American private boarding school company

CEDU Educational Services, Inc., known simply as CEDU (pronounced see-doo), was a company founded in 1967 by Mel Wasserman and associated with the troubled teen industry. The company owned and operated several therapeutic boarding schools licensed as group homes, wilderness therapy programs,[1] and behavior modification programs in California and Idaho. The company’s schools have faced numerous allegations of abuse.[2][3] CEDU went out of business in 2005, amid lawsuits and state regulatory crackdowns.[4][5]

Origins[edit]

CEDU originates from Synanon,[6][7] a cult founded in Santa Monica, California in 1958 by Charles E. Dederich.[8] Mel Wasserman, the founder of CEDU, was a former Synanon member.[9] According to Maia Szalavitz, author of Help at Any Cost: How the Troubled-Teen Industry Cons Parents and Hurts Kids, “Synanon sold itself as a cure for hardcore heroin addicts who could help each other by ‘breaking’ new initiates with isolation, humiliation, hard labor, and sleep deprivation.”[10]
The troubled teen industry has continued to be associated with Synanon and the various CEDU spin-offs.[11] Former students have made the assertion that CEDU was an acronym for Charles E. Dederich University,[12] while CEDU marketing materials claim, this stood for “See Yourself As You Are and Do Something About It”.[13]

Program[edit]

The average time a child spent at a CEDU program before graduating was 2+12 years. Teenagers were often held beyond their 18th birthday with conservatorship or extended custody, until they completed the full program.[14] The programs were year-round. CEDU had its own language, derived from Synanon. Three times a week, for 3–4 hours, teenagers would attend “raps,” pseudo psychology group sessions led by untrained staff[15] based on Synanon’s “the game.”[16] Children and staff were incentivized to “indict” residents for minor rule infractions, previous traumas, and “disclosures” or items individuals were ashamed of, in the name of emotional growth. This is commonly referred to as attack therapy, where screaming, swearing, and humiliation is appropriate and expected. At night there would be Group touching, called “smooshing”, consisted of hand holding, spooning, snuggling, caressing, sitting on laps, petting hair, was expected of both teenagers and staff. It was common for staff to engage in this form of touch with teenagers.[17][18]

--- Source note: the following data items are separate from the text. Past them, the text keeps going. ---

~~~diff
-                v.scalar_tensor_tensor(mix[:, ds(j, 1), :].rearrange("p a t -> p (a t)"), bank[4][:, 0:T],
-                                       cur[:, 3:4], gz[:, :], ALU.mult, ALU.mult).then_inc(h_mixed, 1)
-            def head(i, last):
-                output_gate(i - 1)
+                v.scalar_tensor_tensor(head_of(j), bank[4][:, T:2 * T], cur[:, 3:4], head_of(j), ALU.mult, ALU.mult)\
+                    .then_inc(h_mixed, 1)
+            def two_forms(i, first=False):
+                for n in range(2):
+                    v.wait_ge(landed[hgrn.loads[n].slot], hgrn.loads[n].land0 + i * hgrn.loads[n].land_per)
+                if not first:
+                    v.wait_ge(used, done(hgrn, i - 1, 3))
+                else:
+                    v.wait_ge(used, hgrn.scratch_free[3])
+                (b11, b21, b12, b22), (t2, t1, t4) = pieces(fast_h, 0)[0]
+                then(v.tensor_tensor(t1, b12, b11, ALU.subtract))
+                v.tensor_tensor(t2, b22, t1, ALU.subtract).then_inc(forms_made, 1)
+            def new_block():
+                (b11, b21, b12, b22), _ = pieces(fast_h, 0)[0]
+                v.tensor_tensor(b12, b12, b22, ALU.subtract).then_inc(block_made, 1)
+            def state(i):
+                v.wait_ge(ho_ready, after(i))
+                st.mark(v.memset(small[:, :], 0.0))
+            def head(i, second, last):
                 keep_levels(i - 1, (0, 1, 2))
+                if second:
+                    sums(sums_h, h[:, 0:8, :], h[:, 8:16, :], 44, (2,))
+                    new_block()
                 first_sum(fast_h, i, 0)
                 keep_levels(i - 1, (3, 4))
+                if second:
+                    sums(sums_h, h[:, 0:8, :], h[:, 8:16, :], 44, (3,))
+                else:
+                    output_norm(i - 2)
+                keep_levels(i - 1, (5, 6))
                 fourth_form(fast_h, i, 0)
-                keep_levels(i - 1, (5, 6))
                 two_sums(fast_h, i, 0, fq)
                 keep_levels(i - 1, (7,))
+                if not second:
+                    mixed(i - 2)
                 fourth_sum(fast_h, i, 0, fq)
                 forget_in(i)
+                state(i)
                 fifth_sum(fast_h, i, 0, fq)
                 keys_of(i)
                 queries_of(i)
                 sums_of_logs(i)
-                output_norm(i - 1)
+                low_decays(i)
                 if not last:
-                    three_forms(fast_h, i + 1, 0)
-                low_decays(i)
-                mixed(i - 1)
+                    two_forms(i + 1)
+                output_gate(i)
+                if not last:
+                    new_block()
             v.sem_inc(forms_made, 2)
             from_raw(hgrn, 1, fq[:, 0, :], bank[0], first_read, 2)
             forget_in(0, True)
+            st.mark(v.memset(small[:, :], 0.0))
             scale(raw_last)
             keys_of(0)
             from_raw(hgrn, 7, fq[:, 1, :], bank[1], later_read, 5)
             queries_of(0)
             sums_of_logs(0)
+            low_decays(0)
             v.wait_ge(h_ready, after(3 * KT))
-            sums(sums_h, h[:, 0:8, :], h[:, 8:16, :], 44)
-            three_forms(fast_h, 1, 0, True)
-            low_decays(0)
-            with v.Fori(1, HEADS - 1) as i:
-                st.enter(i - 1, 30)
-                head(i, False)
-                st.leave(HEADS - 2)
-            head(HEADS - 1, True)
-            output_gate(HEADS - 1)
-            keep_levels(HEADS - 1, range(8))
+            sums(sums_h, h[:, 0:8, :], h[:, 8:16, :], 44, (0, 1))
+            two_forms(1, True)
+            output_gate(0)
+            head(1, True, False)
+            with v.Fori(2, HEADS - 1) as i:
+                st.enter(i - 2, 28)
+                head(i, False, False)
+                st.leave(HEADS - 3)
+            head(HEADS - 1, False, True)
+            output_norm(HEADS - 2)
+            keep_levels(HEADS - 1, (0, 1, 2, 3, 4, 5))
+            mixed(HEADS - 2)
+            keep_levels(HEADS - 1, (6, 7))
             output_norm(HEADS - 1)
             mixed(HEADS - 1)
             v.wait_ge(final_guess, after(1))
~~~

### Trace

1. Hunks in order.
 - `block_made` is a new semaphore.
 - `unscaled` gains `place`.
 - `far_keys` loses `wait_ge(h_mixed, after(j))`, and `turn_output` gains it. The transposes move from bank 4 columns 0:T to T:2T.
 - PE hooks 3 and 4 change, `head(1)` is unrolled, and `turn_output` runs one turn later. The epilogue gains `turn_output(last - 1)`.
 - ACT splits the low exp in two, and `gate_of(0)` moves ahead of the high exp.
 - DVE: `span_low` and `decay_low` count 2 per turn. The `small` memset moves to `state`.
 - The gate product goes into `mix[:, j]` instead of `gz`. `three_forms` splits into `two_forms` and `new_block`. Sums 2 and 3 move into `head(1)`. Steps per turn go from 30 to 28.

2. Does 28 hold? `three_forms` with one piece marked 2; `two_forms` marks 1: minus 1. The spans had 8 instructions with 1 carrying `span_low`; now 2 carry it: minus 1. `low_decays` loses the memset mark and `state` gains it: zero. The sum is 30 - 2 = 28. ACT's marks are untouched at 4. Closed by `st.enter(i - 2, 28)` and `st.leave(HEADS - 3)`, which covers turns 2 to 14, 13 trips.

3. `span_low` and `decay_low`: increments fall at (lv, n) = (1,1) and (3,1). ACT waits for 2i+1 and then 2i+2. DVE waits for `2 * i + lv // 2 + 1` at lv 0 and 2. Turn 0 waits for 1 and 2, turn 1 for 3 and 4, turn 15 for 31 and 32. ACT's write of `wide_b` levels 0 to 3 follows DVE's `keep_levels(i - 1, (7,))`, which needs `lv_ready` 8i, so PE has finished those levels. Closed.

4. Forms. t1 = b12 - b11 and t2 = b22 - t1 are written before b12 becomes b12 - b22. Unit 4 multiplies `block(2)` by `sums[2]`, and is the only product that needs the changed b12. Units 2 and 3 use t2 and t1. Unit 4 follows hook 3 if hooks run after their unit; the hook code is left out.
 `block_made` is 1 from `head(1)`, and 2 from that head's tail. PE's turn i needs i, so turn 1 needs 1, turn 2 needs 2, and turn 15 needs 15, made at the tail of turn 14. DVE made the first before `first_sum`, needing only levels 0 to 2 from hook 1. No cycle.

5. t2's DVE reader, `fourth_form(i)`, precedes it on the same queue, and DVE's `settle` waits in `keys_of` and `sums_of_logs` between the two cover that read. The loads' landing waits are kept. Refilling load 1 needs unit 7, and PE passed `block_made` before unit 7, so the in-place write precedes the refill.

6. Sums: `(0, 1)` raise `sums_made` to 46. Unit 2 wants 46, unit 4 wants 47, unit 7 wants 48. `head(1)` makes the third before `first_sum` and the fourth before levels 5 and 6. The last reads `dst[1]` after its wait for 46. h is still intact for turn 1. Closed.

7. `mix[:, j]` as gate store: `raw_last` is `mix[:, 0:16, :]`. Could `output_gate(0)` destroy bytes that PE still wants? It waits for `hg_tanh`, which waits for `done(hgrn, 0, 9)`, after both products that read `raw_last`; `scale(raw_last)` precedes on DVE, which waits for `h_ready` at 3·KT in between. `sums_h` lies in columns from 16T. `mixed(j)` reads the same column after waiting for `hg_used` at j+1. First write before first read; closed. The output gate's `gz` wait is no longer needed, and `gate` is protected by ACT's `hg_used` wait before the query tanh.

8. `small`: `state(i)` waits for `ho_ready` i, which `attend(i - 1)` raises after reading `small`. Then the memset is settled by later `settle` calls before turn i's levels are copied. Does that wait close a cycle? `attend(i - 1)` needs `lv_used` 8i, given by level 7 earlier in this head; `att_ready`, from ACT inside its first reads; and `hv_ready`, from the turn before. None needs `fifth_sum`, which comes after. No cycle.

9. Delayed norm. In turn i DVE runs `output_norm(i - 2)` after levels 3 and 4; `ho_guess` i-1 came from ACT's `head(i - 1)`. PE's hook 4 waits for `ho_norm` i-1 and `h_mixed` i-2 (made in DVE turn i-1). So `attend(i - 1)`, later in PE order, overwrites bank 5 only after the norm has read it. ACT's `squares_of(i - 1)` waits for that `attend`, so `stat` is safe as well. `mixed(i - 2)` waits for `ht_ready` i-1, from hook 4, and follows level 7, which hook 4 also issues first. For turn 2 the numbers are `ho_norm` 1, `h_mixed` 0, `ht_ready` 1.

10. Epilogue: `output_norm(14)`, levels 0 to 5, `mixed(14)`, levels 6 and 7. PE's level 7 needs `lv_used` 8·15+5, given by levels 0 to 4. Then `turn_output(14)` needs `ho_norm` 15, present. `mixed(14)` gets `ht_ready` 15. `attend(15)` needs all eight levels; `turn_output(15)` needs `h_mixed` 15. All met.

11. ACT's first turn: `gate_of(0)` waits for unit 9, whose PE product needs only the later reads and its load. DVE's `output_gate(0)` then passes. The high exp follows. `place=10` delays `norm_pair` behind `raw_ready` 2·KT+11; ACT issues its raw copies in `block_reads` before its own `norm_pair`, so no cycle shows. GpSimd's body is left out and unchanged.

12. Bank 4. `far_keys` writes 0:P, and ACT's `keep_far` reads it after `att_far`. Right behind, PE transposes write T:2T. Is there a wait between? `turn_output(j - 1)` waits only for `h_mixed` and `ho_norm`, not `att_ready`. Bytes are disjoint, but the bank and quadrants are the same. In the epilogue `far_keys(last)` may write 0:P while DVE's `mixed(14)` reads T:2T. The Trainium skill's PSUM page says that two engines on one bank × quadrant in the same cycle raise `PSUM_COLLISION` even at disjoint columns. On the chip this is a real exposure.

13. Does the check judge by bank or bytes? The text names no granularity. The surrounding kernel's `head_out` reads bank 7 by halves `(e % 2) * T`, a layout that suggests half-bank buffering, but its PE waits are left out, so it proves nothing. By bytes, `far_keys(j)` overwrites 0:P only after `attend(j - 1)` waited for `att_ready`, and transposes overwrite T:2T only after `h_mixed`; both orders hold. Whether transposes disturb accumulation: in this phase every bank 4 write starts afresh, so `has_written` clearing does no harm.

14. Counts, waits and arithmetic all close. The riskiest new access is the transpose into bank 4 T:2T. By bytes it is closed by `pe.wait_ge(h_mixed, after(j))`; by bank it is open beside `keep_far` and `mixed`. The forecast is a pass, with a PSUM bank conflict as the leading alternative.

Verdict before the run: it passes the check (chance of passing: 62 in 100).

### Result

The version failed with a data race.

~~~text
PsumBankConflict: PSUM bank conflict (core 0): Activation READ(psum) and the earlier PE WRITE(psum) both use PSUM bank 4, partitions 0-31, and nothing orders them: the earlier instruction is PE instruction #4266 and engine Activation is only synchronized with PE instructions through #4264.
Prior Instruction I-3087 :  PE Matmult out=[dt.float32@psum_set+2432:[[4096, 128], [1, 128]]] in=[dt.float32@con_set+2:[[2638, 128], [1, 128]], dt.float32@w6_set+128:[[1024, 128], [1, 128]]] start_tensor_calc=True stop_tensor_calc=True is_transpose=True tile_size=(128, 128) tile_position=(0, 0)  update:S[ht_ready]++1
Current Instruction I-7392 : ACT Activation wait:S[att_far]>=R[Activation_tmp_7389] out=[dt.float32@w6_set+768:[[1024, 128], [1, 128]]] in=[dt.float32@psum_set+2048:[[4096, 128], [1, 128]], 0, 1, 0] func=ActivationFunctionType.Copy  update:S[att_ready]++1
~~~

In addition to raps, in order to advance in the CEDU program, a resident would have to earn the privilege to participate in a workshop known as a “propheet” every three months.[19] The propheets were based on Synanon’s “trip”, and would last from 24 hours to several days at a time. The propheets were led by unlicensed staff along with teenagers at an advanced stage of the program, known as “upper school”. They employed sleep-deprivation, humiliation, exposure to large variations in temperature, guided imagery, loud and repetitive music, regression therapy, physical reenactments of trauma, and forced emoting. The propheets were based on the book The Prophet [20][21] by Kahlil Gibran, writings of R.W. Emerson, and Thoreau. Each used “tools” from the historic literature, that were later used as stepping stones in the program that teenagers were expected to act upon in everyday life. There were seven propheets (Truth,[22] Children’s,[23] Brother’s Keeper,[24] Dreams,[25] I Want To Live,[26] Values,[27] and Imagine[28]), and two workshops (I and Me,[29] and Summit[30])

During intake, which occurred upon a teenager’s arrival to a CEDU program, they were strip searched by staff and upper school residents, were placed in generic clothing after their belongings where taken away, and made to sign a contract consenting to CEDU’s agreements. The three most emphasized agreements were no sex, no drugs, and no violence, yet there were agreements for every part of life, including timed showers, the way hair was worn, and the way people must speak. Violators would be sent to the Ascent Wilderness Program located in Ruby Ridge, Idaho, which was CEDU’s version of a six-week boot camp, or placed on a “restriction”, which included emotional growth writing assignments, manual labor, isolation, “bans” or forbidding a teenager to speak to, look at, or be acknowledged by peers, and sometimes “bans” from singing, smiling, reading, learning, drawing, and being touched.

History[edit]

Original CEDU period (1967–1985)[edit]

CEDU was founded by Merle “Mel” Wassermann. Wasserman had been a furniture salesman and had been involved with sponsoring people undertaking the Synanon program.[9] CEDU was initially based in Reche Canyon and was operating out of a ranch. In 1968 there were 28 people living on the ranch under the guidance of Wassermann, ranging from 13 to 24 years old. However, despite the fact that they were working on the ranch, they were not receiving any payment for their labor.[31] CEDU had been given non-profit…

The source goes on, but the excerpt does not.